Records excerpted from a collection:
=== Begin Enclosure ===

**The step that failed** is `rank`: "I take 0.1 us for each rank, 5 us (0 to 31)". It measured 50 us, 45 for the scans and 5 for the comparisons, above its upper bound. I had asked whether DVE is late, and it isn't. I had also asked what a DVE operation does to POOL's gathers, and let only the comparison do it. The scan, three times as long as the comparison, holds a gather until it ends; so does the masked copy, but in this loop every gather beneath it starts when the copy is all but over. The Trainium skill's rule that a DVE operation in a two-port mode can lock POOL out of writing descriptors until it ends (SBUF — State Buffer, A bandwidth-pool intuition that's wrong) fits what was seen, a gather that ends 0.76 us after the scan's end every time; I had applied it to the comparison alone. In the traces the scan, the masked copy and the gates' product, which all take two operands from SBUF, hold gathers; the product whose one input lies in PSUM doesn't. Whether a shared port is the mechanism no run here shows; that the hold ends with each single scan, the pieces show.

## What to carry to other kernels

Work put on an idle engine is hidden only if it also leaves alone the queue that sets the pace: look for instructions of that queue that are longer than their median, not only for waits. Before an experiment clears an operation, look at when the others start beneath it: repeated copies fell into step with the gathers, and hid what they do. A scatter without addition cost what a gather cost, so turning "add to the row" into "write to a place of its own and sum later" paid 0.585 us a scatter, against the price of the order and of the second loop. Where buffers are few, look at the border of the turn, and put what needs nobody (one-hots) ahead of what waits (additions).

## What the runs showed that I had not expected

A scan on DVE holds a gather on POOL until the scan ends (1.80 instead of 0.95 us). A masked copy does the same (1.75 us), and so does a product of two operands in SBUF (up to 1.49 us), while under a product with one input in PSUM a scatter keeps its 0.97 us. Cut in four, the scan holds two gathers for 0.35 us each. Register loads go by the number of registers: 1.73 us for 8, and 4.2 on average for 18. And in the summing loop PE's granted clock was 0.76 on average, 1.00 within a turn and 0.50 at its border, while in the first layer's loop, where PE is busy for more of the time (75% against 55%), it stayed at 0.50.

=== End Enclosure ===
=== Begin Enclosure ===

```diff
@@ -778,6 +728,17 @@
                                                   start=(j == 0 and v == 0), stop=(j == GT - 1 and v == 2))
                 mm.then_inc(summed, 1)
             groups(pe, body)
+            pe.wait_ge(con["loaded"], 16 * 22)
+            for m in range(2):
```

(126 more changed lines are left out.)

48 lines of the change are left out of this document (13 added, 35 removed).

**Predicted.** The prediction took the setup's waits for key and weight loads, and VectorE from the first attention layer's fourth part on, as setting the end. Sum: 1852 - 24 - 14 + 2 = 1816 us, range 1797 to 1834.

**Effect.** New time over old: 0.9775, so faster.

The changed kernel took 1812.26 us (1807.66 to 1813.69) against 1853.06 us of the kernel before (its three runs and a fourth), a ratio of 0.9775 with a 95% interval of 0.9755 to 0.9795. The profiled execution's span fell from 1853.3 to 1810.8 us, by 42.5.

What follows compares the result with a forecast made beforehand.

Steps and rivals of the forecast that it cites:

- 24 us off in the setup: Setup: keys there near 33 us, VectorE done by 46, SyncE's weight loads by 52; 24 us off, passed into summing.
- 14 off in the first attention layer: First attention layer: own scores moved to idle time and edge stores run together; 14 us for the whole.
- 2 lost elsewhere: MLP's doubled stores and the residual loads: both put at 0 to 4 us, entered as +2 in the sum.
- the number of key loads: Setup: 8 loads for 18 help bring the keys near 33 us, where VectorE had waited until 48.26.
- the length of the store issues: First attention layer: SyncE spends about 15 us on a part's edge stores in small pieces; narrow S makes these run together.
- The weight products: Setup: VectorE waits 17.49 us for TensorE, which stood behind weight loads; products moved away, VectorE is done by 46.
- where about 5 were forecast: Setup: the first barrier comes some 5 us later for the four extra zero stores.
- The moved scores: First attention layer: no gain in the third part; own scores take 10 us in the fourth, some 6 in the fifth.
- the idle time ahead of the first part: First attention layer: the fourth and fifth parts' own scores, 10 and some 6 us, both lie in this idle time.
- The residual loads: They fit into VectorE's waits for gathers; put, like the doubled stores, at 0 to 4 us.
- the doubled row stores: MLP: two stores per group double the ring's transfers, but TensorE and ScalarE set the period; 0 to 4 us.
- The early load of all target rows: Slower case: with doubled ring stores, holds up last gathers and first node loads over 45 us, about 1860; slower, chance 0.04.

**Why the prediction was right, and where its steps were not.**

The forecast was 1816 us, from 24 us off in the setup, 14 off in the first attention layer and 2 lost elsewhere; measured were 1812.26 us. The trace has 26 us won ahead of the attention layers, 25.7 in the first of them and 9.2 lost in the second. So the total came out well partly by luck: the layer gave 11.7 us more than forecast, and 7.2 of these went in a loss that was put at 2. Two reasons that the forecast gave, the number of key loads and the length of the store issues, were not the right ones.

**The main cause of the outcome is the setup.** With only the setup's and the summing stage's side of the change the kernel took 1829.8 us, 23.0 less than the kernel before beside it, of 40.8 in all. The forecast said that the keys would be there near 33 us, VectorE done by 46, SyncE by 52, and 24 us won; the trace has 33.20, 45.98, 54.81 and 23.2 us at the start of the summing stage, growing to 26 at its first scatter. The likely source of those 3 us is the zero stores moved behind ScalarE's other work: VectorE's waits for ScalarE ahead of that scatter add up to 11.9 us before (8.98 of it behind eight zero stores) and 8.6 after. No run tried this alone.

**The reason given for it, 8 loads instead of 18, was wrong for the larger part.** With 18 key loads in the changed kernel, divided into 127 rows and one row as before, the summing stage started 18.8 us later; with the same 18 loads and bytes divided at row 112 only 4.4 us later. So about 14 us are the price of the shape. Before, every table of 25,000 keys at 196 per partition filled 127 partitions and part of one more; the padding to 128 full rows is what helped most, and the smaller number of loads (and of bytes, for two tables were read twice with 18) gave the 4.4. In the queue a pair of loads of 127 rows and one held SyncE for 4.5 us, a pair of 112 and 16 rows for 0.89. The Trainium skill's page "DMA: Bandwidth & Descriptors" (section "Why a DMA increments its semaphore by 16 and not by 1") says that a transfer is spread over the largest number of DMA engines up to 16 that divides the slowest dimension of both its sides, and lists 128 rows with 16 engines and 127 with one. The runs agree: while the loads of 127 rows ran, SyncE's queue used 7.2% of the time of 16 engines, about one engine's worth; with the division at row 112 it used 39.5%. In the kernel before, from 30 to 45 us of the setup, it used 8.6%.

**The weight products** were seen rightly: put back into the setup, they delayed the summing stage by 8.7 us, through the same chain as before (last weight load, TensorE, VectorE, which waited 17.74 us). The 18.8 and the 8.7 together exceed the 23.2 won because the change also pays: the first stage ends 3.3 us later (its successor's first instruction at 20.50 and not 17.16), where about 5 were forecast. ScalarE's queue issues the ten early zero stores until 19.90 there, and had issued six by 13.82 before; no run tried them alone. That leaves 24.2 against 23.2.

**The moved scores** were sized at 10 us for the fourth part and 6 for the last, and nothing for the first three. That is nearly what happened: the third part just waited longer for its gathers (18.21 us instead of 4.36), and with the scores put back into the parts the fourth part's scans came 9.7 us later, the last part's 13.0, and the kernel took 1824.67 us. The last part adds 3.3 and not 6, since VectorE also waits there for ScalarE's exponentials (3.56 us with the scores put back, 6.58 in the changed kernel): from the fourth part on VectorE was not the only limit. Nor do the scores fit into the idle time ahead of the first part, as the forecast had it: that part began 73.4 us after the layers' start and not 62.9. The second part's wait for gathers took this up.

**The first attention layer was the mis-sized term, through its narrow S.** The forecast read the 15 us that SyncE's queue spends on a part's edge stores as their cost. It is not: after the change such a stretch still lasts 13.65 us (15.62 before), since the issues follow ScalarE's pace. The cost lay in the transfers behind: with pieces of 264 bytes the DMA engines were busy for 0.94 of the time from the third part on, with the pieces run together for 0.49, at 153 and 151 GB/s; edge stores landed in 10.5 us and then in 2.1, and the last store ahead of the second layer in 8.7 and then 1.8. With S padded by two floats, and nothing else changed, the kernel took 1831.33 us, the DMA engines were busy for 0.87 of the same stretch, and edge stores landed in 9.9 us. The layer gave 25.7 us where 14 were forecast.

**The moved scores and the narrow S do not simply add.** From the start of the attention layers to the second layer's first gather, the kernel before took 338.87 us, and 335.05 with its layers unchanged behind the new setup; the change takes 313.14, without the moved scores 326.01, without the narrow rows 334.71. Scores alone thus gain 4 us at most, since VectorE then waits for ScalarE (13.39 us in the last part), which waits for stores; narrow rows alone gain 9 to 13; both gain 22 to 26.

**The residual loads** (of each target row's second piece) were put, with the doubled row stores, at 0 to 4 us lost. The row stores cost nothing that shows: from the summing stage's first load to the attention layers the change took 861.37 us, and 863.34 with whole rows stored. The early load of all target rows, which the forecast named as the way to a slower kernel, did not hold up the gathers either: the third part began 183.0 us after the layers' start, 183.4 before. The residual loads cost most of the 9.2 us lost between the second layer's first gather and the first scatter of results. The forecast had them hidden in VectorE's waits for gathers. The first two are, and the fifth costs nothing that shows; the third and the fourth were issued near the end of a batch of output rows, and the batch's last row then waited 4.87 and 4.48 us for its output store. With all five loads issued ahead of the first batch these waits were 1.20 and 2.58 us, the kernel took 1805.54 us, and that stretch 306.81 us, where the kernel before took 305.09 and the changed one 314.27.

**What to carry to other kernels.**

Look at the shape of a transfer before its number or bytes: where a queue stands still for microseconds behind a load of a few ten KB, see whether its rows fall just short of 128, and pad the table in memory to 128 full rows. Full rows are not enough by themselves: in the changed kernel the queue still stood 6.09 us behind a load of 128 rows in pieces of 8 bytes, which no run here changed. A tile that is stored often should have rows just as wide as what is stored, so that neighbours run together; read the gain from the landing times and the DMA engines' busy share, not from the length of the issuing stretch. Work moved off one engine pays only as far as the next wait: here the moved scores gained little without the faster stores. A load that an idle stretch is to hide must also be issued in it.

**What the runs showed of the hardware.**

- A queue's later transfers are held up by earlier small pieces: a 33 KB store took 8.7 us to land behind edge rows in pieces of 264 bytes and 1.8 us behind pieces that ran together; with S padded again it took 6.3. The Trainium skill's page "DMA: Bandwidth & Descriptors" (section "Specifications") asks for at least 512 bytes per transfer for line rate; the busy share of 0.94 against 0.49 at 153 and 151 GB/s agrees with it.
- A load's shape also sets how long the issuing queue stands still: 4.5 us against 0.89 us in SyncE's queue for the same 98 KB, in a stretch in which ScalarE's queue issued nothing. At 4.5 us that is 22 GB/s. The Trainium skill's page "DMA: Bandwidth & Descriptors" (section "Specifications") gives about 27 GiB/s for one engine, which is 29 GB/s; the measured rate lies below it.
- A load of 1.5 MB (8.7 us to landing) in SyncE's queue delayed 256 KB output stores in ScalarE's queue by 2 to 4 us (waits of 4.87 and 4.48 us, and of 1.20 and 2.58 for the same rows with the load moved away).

=== End Enclosure ===

**ACTIVITY**
Among the lines above, find those with the string "left" and copy them.

**RESULT FOR THIS EXERCISE**
(126 more changed lines are left out.)
48 lines of the change are left out of this document (13 added, 35 removed).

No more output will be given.